DusanJovic-NOAA · 2024-10-04T13:43:02Z

tests/compile.sh

@@ -95,7 +98,7 @@ export SUITES
 set -ex

 # Valid applications
-if [[ ${MACHINE_ID} != gaea ]] || [[ ${RT_COMPILER} != intelllvm ]]; then # skip MOM6SOLO on gaea with intelllvm
+if [[ ${MACHINE_ID} != gaea-c5 && ${MACHINE_ID} != gaea-c6 ]] || [[ ${RT_COMPILER} != intelllvm ]]; then # skip MOM6SOLO on gaea with intelllvm


Why do we even need this logic here, adding or not adding -DMOM6SOLO=ON? As far as I know, we do not regression test MOM6SOLO. Can we remove this block of code entirely from this script?

Good question. It was added there for a reason, and I don't recall if we ever RT'd MOM6SOLO. @junwang-noaa do you recall what this block of code was used for?

If I remember correctly, this is to support standalone MOM testing. @jiandewang Do you know why MOM6 SOLO does not work on gaea?

Hi! I'm new to the UFS, but AFAIK, nobody seems to use -DMOM6SOLO=ON, though I would differ it to @junwang-noaa.

@junwang-noaa My understanding from @jiandewang is that he (and others) are no longer routinely testing MOM solo config; I have always built using instructions at MOM6-examples

If I remember correctly, this is to support standalone MOM testing. @jiandewang Do you know why MOM6 SOLO does not work on gaea?

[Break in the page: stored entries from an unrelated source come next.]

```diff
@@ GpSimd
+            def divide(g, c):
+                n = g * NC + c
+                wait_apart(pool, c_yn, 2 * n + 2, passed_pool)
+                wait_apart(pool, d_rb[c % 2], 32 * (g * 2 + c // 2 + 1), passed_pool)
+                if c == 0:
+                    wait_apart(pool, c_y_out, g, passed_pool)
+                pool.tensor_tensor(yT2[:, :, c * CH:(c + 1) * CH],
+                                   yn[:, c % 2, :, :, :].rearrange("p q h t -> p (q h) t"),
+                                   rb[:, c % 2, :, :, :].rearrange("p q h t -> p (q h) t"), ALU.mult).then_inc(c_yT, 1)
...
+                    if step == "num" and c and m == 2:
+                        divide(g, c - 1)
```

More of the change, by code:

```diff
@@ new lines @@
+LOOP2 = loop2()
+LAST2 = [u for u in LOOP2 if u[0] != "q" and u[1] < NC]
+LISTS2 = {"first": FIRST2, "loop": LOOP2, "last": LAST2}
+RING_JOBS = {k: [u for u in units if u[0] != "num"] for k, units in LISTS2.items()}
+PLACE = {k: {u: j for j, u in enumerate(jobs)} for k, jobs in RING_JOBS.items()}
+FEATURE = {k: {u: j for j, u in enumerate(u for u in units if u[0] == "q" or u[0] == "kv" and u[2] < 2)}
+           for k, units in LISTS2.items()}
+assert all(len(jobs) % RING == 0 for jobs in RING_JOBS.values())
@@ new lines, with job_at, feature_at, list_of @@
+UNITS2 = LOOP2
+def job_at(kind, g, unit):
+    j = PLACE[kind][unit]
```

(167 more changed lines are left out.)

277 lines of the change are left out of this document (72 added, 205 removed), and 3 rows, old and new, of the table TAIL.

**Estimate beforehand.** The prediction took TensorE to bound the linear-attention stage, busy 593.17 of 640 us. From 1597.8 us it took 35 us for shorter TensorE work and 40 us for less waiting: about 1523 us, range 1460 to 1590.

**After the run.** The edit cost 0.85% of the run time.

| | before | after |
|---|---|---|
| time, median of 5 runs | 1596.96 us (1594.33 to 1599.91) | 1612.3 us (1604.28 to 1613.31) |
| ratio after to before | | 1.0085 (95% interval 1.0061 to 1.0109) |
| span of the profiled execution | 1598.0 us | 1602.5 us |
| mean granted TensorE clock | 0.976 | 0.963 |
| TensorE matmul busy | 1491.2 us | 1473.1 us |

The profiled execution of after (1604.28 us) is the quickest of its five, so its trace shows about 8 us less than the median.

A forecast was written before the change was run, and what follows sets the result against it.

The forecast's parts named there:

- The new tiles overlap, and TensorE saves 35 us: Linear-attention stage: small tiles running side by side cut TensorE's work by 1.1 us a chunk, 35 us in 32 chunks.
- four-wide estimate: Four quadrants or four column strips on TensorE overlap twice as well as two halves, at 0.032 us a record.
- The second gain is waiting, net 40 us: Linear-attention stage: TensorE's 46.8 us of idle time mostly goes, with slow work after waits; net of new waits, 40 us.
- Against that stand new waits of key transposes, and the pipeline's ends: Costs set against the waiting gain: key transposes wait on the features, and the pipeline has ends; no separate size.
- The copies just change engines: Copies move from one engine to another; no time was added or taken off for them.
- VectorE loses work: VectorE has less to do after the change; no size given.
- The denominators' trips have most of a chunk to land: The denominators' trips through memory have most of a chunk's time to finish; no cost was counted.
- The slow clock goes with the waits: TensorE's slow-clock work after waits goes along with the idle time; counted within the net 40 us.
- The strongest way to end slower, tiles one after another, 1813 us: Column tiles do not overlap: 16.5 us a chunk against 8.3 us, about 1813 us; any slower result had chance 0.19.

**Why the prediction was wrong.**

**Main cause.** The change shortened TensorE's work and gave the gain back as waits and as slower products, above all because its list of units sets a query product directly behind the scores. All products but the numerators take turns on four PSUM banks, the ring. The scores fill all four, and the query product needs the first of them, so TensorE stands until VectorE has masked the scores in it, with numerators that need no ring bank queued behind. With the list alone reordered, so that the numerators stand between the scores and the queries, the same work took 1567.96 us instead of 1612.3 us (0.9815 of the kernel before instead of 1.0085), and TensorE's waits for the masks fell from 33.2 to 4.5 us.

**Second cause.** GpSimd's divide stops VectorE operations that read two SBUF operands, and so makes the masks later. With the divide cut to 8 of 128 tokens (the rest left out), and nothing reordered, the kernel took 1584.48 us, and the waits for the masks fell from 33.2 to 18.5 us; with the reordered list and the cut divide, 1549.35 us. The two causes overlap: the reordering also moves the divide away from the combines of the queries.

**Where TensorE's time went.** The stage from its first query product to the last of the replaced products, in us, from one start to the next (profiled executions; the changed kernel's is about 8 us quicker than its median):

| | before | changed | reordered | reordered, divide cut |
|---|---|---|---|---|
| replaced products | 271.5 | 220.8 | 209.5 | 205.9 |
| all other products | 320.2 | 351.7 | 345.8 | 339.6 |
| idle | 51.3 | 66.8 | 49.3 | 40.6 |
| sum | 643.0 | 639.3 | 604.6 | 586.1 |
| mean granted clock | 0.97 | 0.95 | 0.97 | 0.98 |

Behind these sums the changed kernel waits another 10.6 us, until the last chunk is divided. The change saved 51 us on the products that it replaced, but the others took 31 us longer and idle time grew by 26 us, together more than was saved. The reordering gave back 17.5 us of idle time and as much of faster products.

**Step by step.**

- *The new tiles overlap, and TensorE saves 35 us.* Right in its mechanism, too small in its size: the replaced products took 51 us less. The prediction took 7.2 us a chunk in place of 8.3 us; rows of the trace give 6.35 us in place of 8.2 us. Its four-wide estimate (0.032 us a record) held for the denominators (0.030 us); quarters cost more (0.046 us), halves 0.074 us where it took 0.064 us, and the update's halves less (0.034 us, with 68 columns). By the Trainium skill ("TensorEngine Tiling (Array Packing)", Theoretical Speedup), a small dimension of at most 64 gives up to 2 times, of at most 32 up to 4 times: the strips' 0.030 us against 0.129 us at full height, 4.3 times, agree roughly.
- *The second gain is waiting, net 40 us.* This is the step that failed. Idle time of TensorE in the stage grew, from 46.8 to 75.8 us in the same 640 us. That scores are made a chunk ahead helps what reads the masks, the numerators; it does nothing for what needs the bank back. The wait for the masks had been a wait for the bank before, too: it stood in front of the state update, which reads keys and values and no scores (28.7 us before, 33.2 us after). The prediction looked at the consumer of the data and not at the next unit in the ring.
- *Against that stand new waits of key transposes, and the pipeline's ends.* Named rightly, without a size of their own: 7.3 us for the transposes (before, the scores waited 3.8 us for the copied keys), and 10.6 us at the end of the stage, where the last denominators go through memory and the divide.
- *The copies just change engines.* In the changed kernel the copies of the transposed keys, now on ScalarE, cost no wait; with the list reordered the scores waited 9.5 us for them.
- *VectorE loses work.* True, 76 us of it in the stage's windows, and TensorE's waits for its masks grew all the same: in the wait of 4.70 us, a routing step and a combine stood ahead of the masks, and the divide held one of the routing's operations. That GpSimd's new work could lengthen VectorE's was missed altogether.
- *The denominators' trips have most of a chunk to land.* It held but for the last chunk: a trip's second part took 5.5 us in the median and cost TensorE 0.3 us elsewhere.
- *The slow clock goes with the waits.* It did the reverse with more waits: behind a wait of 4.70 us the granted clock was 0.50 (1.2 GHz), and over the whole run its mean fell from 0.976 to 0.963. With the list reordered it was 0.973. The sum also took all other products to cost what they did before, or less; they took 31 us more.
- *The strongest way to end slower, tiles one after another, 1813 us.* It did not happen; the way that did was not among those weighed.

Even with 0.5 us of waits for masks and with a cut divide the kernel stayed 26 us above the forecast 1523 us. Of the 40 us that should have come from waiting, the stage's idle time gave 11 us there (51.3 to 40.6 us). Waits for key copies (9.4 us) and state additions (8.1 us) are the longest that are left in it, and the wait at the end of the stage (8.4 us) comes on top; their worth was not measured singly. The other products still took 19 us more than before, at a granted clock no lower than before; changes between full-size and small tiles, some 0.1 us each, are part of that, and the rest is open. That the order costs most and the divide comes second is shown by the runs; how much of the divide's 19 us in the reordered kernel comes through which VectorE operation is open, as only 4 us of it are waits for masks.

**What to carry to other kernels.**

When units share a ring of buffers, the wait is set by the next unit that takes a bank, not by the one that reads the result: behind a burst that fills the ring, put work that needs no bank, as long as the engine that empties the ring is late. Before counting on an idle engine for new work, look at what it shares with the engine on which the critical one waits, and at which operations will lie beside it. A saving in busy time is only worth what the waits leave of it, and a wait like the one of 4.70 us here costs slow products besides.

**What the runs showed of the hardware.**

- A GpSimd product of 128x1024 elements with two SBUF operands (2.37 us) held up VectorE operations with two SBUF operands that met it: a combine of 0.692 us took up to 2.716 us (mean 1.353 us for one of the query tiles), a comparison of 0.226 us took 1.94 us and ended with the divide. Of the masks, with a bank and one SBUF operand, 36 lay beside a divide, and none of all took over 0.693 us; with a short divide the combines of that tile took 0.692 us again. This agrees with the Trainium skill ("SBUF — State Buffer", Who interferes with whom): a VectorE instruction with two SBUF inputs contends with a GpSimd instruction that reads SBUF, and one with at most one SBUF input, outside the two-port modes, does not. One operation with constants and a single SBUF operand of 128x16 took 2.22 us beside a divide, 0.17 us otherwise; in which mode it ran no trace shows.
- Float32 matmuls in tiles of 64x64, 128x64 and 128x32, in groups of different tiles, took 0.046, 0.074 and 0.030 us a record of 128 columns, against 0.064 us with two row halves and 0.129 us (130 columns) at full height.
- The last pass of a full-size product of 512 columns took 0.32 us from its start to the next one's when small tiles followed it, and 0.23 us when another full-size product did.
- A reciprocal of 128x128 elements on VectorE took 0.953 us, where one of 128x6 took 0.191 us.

It was added here many years ago and we never tried this SOLO on any platform. My understanding is with nuopc_cap it has to be coupled with something.

@junwang-noaa My understanding from @jiandewang is that he (and others) are no longer routinely testing MOM solo config; I have always built using instructions at MOM6-examples

yes we use MOM-example to do standalone test when it's needed to do some debug work (to help GFDL to narrow down issue when their big PR is not working as expected in UWM).

So you do not use tests/compile.sh to build standalone test, is that correct?

So you do not use tests/compile.sh to build standalone test, is that correct?

correct

Then we should remove it from compile.sh

BrianCurtis-NOAA · 2024-10-04T14:12:49Z

cpld_control_p8 fails with:

  5: MPICH ERROR [Rank 5] [job id 207188364.0] [Fri Oct  4 13:33:08 2024] [c6n0210] - Abort(941244175) (rank 5 in comm 0): Fatal error in PMPI_Win_create: Other MPI error, error stack:
  5: PMPI_Win_create(294)......: MPI_Win_create(base=0x7ffe81f20fe0, size=0, disp_unit=1, MPI_INFO_NULL, comm=0xc4000060, win=0x7ffe81f2113c) failed
  5: MPID_Win_create(89).......:
  5: MPIDIG_mpi_win_create(872):
  5: win_allgather(246)........: OFI mr_enable failed (ofi_win.c:246:win_allgather:Address already in use)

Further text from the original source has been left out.